We are not dealing with issues of principle, rather politics and money, and the entangling of marijuana policy with dispersion of marijuana tax revenue is untenable and unfair.
The cannabis industry has stayed out of the where-the-revenue-goes conversation. The same cannot be said for conservationists staying out of policy and cannabis regulatory legislation.
Since the initiative’s passage, there have been struggles in both the 2021 and 2023 legislative sessions that had to do with proper, needed regulations for the cannabis industry being jeopardized by the interests of the conservation lobby. Their concern about regulatory bills turning into revenue bills has contributed to regulatory bills going sideways. The conservation lobby cannot be blamed for working to protect their interests (money).
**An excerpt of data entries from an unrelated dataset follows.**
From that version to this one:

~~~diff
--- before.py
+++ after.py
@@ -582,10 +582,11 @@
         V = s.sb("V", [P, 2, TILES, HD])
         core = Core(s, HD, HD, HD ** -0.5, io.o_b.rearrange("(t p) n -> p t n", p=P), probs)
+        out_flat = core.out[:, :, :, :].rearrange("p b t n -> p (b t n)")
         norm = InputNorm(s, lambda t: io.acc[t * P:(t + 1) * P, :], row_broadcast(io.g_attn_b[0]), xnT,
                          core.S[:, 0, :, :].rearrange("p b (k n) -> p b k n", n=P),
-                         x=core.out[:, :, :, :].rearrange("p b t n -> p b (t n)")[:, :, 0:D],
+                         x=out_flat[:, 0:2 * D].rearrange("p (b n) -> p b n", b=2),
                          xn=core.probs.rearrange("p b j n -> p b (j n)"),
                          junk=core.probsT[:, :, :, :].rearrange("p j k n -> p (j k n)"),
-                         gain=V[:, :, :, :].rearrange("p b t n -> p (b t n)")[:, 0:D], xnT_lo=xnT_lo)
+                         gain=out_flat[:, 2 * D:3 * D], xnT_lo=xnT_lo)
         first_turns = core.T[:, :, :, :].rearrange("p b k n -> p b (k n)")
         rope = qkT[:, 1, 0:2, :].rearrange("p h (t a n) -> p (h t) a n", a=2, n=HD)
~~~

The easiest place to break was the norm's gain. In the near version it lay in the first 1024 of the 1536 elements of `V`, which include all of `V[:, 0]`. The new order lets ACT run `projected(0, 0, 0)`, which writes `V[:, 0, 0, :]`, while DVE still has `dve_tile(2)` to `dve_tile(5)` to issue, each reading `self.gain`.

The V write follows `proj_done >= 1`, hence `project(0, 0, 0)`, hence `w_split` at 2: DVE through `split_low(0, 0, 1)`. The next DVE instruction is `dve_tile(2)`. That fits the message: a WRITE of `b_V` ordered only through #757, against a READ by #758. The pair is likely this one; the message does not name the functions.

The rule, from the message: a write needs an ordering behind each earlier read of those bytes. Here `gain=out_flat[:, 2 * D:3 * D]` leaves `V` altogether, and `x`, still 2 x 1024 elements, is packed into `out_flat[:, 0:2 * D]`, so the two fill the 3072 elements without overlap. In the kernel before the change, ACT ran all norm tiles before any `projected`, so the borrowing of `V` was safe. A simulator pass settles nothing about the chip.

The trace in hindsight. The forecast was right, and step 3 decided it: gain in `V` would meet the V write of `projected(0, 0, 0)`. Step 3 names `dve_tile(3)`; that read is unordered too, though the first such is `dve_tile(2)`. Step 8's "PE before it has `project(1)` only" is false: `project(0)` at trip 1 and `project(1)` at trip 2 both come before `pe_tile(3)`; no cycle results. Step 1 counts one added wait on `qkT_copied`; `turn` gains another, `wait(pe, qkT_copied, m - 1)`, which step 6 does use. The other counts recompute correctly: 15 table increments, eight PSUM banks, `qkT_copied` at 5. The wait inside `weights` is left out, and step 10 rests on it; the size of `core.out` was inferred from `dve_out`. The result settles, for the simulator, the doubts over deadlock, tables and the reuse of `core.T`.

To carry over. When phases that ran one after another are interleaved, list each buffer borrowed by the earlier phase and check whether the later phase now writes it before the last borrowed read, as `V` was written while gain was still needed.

But it’s for precisely that reason the earmarking of the marijuana tax revenue to directly fund these specific interests must go. The situation is no more fair than if midwives’ scope of practice was jeopardized because the lodging tax was diverted to a new concern.
Failed legislation, HB 669, carried by Rep. Bill Mercer of Billings addressed this issue. It dumped marijuana revenue into the general fund and appropriated some of it to conservation interests. The main point being, now the money was appropriated from the general fund, thereby severing any need for conservationists to involve themselves in cannabis regulation legislation.
Brewers, tobacco, vehicle rentals — they don’t need to worry about their regulations being tampered with because the tax dollars they generate get directed toward one interest over another. Nor should they. Nor should the state cannabis industry have their statutory infrastructure driven by whether or not the tax dollars purchases generate go to where specific political interests want them to.
Rural roads, vets, and habitat protection are a-okay with me, personally. The professional association I lobby on behalf of, the Montana Cannabis Industry Association (MTCIA), has not take any positions on the distribution of the tax revenue that cannabis sales generate. The interference has been one-way. But the interference has created the need for the revenue to go into the general fund and get distributed from there, distributed to what the Legislature agrees is the best way to invest in Montana, such as the investments outlined in vetoed SB 442 and supported by conservationists.
However, consistently ignored is the language in current law that states the marijuana tax must “provide compensation for economic and social costs of marijuana.”
There’s not a single proposed expenditure that isn’t questionable.
But the fledgling industry can no longer risk losing needed regulations and sideboards every time the dollars get shuffled. Let those legislators who are willing to lend their time and expertise to managing a market exercise their skills. Let those interested in getting a piece of the revenue pie fight it out in the appropriations mosh pit. The disconnect is needed.
Kate Cholewa has worked in Government Affairs for 30 years and is currently the lobbyist for the Montana Cannabis Industry Association (MTCIA).